Near the corner of 41st Street and Hooper Avenue, you’ll find Thomas Jefferson High School, the fourth oldest public high school in Los Angeles. The massive campus, home of the Democrats, sits in the working-class community of Nevin, which is just east of the Historic South Central neighborhood. 

But what’s the story of this massive art deco-style school and what does it mean to South Los Angeles as a region? 

Well to start, we’ll have to look at the original Jefferson High School that was built in 1916. 

Building Jefferson High School 

In the summer of 1915, The Los Angeles Times reported on the Los Angeles School District’s plans to build a $250,000 campus that would occupy the stadium east grounds, which was then used as an open event field for bicycle races, rodeos, and more, before the advent of the present Coliseum near USC. Jefferson High School was a part of a $4.6 million initiative that LA city voters approved to expand the city’s elementary and high school capacity. 

Jefferson was planned to be big from the very start. Architect Norman F. Marsh, who served as principal architect of design and construction for the City of Venice, designed the original Jefferson High School campus. 

Marsh’s final design of Jefferson’s original campus was as elegant as it was fireproof. He designed in the colonial revival style of architecture, complete with prominent columns. And the campus’ initial structures, which towered over the 19 acre campus, were built using brick and concrete, and were trimmed with artificial stone.

Opening Jefferson High School 

Jefferson opened for instruction on September 11, 1916, with 24 faculty members, a growing enrollment of around 500 students, and an even larger roster of opportunity for the students. The Los Angeles City School District equipped Jefferson to help students along a college-level pathway, accommodating math, science, and art courses in its main classroom building. And it also had facilities for vocational training and animal husbandry

During its initial semesters, Jefferson also expanded its sports program by onboarding one of the best athletic directors in the city at the time, which led to the introduction of a new football team, a new baseball team, and track team. Within the first decade, Jefferson became a powerhouse in sport competitions among Los Angeles schools winning season championships. In fact, Jefferson’s track and field team would go on to obtain 8 state championships and over a dozen varsity-level championships by the 1960s—a record unique to Jefferson high school

More than sports, Jefferson established a prominent music program that became a staple within the southland community. And the school built a competitive traveling debate team that made headlines several times in the course of its early history. 

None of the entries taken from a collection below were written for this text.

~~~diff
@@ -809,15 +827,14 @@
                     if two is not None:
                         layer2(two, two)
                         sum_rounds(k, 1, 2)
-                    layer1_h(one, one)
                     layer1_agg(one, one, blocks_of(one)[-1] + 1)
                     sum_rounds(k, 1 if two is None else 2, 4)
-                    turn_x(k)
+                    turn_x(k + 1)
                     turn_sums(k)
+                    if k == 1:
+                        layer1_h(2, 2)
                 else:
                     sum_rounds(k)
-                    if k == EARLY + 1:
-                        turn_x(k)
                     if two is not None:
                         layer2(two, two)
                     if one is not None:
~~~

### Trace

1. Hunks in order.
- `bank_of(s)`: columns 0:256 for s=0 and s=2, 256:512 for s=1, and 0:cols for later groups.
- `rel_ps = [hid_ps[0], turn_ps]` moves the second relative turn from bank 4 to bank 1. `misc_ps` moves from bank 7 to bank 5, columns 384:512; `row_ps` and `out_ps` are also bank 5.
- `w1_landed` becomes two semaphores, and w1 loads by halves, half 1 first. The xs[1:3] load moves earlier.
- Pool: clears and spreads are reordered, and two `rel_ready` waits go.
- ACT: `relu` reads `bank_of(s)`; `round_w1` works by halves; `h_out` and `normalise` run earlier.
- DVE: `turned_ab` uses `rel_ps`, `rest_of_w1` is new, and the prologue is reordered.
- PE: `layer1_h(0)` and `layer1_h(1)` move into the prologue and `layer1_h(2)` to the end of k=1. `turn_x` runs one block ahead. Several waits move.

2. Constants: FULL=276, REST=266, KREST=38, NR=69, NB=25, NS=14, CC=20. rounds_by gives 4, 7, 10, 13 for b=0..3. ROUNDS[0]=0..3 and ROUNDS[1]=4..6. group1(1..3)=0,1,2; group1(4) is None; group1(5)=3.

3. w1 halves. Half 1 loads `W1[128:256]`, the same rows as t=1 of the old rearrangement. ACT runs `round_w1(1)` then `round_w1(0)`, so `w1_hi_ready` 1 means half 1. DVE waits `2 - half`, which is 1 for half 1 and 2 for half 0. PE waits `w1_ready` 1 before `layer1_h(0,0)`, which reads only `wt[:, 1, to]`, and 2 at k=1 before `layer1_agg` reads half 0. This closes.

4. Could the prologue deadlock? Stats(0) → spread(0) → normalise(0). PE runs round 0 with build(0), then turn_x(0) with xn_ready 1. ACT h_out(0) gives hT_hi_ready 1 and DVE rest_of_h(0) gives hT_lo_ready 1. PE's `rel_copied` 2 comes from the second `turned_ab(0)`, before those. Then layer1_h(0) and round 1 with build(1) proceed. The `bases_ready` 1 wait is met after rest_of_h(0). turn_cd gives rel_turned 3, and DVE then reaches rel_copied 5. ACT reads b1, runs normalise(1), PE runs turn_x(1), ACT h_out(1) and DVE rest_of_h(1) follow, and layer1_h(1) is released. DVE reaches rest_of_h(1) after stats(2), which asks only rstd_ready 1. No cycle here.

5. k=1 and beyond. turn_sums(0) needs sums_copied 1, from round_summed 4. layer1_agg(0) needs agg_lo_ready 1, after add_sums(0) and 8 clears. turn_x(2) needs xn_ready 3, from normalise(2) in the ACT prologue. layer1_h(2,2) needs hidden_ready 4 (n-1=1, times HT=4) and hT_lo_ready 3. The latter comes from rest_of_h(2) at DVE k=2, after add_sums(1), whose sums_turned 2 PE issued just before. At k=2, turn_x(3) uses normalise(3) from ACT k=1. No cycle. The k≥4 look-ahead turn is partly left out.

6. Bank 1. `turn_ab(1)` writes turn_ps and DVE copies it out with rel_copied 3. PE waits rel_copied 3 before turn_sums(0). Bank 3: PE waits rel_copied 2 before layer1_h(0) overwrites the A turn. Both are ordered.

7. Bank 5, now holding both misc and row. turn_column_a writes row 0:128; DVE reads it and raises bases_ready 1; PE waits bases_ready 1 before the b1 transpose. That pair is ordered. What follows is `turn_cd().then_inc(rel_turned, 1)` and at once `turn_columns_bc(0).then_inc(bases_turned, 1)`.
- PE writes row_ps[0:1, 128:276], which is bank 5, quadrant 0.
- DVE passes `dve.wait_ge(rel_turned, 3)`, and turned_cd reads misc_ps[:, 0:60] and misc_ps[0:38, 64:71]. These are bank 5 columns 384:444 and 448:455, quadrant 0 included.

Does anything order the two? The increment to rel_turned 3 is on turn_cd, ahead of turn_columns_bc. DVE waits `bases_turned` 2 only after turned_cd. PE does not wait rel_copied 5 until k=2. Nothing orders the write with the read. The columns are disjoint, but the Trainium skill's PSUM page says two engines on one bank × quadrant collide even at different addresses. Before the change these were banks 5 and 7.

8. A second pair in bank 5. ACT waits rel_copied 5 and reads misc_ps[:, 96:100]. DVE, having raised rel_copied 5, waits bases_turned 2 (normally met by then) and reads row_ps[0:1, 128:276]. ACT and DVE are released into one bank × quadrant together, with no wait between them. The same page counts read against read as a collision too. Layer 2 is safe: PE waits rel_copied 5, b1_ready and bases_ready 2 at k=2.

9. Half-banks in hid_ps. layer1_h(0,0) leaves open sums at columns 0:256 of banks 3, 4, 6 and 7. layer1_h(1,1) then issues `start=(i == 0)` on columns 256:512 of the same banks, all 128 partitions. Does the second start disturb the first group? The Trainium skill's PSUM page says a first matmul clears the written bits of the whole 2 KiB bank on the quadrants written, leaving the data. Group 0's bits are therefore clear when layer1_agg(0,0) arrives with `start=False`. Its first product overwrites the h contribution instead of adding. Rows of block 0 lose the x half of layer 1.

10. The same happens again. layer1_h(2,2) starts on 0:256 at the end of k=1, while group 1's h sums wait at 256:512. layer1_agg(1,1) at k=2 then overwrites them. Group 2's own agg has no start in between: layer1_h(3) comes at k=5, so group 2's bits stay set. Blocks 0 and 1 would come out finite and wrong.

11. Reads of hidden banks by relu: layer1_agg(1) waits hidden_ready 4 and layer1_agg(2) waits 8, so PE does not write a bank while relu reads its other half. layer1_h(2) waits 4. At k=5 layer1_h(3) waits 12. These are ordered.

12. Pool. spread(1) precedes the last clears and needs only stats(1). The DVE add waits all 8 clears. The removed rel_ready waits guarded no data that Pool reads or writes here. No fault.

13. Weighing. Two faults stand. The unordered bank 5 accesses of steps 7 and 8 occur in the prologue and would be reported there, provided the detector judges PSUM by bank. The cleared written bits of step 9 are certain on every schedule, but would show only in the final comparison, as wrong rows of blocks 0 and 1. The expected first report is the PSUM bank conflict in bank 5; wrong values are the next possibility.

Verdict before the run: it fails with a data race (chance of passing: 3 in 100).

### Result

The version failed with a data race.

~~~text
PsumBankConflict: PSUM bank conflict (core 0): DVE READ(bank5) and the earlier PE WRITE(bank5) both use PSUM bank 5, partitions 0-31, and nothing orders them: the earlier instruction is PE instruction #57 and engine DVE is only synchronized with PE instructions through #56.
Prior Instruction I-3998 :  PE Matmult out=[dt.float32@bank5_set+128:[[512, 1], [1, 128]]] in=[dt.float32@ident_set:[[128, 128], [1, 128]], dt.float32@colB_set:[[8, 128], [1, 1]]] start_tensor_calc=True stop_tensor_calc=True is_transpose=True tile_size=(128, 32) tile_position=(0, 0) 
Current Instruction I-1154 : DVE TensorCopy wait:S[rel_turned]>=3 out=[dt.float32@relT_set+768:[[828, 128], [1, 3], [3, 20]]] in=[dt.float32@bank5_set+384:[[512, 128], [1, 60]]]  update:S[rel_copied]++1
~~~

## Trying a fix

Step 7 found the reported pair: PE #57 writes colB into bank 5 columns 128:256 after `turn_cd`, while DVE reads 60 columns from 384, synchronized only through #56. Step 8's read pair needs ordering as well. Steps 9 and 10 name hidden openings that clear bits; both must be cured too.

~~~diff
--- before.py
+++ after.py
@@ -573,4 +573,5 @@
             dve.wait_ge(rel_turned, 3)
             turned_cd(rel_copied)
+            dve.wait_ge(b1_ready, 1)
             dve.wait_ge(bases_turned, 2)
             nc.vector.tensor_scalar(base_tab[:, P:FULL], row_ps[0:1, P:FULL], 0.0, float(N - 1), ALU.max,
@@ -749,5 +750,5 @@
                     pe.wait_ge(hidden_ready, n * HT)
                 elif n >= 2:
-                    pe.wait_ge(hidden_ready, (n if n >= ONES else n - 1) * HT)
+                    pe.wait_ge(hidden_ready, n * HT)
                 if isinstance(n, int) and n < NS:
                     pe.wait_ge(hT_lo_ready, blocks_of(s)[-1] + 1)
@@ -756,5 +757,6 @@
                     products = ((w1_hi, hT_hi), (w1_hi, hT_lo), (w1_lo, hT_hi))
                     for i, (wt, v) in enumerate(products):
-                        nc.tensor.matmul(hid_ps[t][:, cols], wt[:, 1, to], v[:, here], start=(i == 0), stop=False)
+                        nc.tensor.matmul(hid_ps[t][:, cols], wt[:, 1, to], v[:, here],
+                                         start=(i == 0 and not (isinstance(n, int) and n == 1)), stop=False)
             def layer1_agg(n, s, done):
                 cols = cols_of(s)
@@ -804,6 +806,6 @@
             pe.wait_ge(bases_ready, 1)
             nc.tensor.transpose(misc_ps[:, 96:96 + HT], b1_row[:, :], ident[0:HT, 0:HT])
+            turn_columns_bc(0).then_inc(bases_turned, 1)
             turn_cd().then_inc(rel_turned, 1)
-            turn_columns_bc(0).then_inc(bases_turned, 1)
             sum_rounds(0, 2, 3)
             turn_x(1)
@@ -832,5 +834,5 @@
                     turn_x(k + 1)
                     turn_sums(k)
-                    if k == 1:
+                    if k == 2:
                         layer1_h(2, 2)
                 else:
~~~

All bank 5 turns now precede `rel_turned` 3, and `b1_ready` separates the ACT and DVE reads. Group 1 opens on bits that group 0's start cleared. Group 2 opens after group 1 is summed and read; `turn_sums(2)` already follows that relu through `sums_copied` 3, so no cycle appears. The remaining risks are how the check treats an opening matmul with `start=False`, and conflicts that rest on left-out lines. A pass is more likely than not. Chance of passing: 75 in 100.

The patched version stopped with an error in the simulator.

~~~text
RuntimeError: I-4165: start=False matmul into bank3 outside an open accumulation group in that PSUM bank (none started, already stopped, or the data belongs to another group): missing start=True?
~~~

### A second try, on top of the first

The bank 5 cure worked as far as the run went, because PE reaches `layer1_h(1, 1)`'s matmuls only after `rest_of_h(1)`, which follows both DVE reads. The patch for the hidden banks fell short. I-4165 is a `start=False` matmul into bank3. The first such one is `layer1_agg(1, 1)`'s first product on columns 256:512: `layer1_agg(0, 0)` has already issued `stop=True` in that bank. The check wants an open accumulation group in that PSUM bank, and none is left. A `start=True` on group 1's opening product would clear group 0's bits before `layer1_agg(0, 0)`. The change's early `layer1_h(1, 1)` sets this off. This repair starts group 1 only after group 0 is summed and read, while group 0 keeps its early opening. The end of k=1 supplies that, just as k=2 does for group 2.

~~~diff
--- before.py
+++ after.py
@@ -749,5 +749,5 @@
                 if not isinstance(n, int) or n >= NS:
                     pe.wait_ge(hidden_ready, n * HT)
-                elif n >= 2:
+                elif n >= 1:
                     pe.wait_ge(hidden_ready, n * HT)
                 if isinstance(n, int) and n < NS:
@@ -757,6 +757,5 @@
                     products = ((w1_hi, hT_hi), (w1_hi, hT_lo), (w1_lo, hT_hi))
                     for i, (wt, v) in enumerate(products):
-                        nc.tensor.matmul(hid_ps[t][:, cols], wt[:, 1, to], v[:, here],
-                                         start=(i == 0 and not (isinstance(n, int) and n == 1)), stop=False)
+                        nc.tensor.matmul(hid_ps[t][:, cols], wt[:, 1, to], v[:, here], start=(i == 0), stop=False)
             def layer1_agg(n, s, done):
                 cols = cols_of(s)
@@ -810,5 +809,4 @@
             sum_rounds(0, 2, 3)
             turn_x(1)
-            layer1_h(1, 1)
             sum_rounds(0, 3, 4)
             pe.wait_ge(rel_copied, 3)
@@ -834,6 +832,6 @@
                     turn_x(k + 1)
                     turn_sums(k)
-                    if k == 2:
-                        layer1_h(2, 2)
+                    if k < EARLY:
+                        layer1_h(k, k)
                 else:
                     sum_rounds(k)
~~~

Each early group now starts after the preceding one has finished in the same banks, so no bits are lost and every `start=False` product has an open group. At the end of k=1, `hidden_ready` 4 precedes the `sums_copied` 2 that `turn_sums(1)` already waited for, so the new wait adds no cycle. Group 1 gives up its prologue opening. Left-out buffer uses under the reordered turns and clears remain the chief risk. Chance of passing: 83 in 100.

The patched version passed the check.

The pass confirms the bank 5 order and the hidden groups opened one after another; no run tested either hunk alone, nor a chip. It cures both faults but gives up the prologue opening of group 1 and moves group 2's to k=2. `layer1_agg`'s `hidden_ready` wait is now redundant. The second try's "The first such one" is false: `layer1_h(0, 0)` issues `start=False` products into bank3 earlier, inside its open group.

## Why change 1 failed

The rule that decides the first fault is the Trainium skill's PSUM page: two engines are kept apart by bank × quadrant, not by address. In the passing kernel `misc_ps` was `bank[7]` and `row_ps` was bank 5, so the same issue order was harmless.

By the end of its first academic year in 1917, Jefferson High School graduated 8 students, and planned to graduate 100 more by 1918. Each year, the graduating classes grew bigger and bigger

The Shake Up

On March 10, 1933, one of the largest earthquakes shook Los Angeles, effectively destroying Jefferson’s original architecture that was largely made of brick and concrete. When Los Angeles assessed the collateral damage, that quake impacted over 155 school buildings, which led to the school district pausing regular instruction on dozens of impacted campuses, including Jefferson.

In response to the aftermath, Jefferson set up 15 tent bungalows on its open fields to keep school in session for half days. However, the damage at Jefferson was so severe, it remained one of the last few schools to fully reopen in the Los Angeles School District.

That same year, the Board of Education contracted the architectural firm of Morgan, Walls, and Clements to redesign the school building from the ground up. The new building did away with the regal concrete and brick style, and introduced the 1930s art deco building with reinforced concrete that is present in the neighborhood today.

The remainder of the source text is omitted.